NIH issued a funding opportunity announcement to support a collaborative agreement for a multi-site study to evaluate the potential of these measures as biomarkers for stratification and/or clinical change in clinical trials. The Autism Biomarkers Consortium for Clinical Trials (ABC-CT) project was awarded to Yale University (PI: James McPartland; U19MH108206), co-funded by NIMH, NINDS, NICHD and FNIH/Simons Foundation Autism Research Initiative. The project was accepted by the BC Executive Committee as an official FNIH Biomarkers Consortium Project, allowing input on study design and analyses from BC partners. The ABC-CT is a five-site naturalistic study of 280 ASD and 119 typically developing (TD) children ages 6 – 11 years, with data collection at 5 sites. Biomarker and clinical measures are administered at baseline, 6 weeks, and 6 months. Candidate biomarkers are evaluated for feasibility of implementation, construct validity, reliability, discriminant validity, stratification, and sensitivity to change in comparison to conventional symptom measures. Data are deposited and shared through the NIMH Database for Autism Research (NDAR) in near-real time, and biosamples are deposited in the NIMH Repository and Genomics Resource for genotyping. 

In May 2019, based on results of pre-planned interim analyses, the FDA Biomarker Qualification Program approved a Letter of Intent for submission of EEG N170 to upright faces as a potential drug development tool to identify ASD subgroups for enrichment in clinical trials. The feedback encourages the group to pursue submission of a Biomarker Qualification Plan that addresses the scientific issues and recommendations outlined in the FDA LOI Decision Letter. The planned analyses will be completed within the next year. This initiative could provide for further development and validation of promising biomarker measures as final analyses identify the most promising biomarkers.  Continued coordination with the FNIH Biomarkers Consortium and FDA (through the BC) would be pursued with the goal of obtaining the evidence needed for FDA registration of one or more biomarkers for use in clinical trials of treatments for ASD.

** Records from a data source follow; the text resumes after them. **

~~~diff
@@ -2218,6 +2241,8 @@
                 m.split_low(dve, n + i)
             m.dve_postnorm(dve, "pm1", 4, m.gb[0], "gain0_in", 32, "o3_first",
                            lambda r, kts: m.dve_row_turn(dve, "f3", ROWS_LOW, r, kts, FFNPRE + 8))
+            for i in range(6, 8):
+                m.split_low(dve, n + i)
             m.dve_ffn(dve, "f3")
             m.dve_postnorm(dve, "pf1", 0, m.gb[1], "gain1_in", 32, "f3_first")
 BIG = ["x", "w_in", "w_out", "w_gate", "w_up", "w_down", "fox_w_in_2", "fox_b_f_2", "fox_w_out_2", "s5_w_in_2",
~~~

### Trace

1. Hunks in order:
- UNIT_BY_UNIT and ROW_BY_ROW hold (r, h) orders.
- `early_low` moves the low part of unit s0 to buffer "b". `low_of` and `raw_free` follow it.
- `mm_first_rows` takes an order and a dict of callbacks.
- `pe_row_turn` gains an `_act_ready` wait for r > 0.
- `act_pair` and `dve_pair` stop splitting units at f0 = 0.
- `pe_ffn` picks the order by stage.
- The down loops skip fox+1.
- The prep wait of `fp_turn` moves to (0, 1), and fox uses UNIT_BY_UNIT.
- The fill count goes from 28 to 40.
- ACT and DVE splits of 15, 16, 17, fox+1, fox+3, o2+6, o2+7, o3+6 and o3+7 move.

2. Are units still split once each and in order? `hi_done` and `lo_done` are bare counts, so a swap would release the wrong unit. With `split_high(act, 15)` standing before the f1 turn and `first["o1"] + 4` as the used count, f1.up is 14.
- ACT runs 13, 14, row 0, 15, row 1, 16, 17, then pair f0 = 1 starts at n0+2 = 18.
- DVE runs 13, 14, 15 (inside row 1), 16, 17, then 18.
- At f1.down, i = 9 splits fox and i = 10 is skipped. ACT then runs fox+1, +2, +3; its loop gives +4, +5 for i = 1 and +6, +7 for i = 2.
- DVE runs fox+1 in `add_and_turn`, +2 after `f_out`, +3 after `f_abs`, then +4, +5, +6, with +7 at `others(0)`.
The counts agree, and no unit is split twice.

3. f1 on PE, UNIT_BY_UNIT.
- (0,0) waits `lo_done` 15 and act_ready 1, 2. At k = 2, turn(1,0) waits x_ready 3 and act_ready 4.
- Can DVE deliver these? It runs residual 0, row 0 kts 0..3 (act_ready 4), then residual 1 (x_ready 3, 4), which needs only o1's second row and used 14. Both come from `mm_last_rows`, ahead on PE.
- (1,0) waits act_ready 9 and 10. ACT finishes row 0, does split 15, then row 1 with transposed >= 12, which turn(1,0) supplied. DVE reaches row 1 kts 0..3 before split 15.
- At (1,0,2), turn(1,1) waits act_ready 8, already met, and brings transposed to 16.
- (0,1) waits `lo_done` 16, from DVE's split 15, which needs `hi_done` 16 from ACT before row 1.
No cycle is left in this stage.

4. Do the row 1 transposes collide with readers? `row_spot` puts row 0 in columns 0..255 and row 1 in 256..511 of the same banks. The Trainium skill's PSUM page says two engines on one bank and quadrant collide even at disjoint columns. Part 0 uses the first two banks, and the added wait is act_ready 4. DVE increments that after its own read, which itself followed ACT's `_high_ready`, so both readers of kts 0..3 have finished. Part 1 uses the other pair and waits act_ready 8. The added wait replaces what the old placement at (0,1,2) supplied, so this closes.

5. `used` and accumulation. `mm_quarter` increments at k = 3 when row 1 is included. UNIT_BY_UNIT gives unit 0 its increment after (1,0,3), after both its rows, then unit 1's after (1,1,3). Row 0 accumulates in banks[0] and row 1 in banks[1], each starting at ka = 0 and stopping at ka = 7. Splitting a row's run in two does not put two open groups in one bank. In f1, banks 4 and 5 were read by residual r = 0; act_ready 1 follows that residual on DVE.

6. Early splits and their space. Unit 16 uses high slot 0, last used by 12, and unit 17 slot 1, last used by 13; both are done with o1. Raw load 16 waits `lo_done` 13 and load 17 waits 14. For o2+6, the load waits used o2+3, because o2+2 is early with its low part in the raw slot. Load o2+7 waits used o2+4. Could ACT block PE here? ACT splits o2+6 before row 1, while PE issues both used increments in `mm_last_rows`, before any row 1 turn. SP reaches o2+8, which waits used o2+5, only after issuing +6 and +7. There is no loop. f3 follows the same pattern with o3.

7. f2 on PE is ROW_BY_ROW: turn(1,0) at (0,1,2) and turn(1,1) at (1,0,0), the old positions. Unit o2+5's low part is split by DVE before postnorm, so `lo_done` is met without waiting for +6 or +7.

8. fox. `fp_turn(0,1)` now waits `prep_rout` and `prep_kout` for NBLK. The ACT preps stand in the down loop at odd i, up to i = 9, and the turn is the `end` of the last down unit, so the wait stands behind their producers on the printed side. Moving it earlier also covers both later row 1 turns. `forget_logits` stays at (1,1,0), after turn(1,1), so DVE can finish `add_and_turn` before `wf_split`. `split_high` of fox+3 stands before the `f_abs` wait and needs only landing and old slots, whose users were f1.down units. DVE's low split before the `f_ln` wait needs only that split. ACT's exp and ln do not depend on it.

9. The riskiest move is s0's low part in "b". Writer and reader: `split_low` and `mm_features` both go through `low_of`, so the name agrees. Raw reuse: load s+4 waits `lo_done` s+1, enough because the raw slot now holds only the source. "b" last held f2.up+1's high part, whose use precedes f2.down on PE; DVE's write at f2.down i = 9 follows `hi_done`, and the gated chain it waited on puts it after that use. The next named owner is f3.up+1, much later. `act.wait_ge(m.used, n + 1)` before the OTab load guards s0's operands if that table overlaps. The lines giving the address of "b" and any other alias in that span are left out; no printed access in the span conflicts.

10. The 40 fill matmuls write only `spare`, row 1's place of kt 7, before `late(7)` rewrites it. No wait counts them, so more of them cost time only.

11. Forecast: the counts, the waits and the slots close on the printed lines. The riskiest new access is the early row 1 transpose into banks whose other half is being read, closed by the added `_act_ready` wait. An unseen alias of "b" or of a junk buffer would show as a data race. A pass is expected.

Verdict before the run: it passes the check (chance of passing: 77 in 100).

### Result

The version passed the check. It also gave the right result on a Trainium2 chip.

Examples of areas of interest include:

  • Longitudinal extension of promising EEG and eye tracking measures in the same participants.
  • Replication and validation of biomarkers with a new cohort under the same rigorous standardization conditions.
  • Evaluate the generalizability of biomarker measures with independent sites under Good Clinical Practice.
  • Enhance the number of typically-developing participants for a more balanced distribution across TD and ASD, and to inform normative developmental trajectories on the most promising biomarker measures.
  • Evaluate the feasibility of obtaining the most promising EEG and eye tracking biomarker measures in additional cohorts (e.g, younger or older participants).
  • Evaluate sensitivity of biomarkers to change in social cognition or behavior.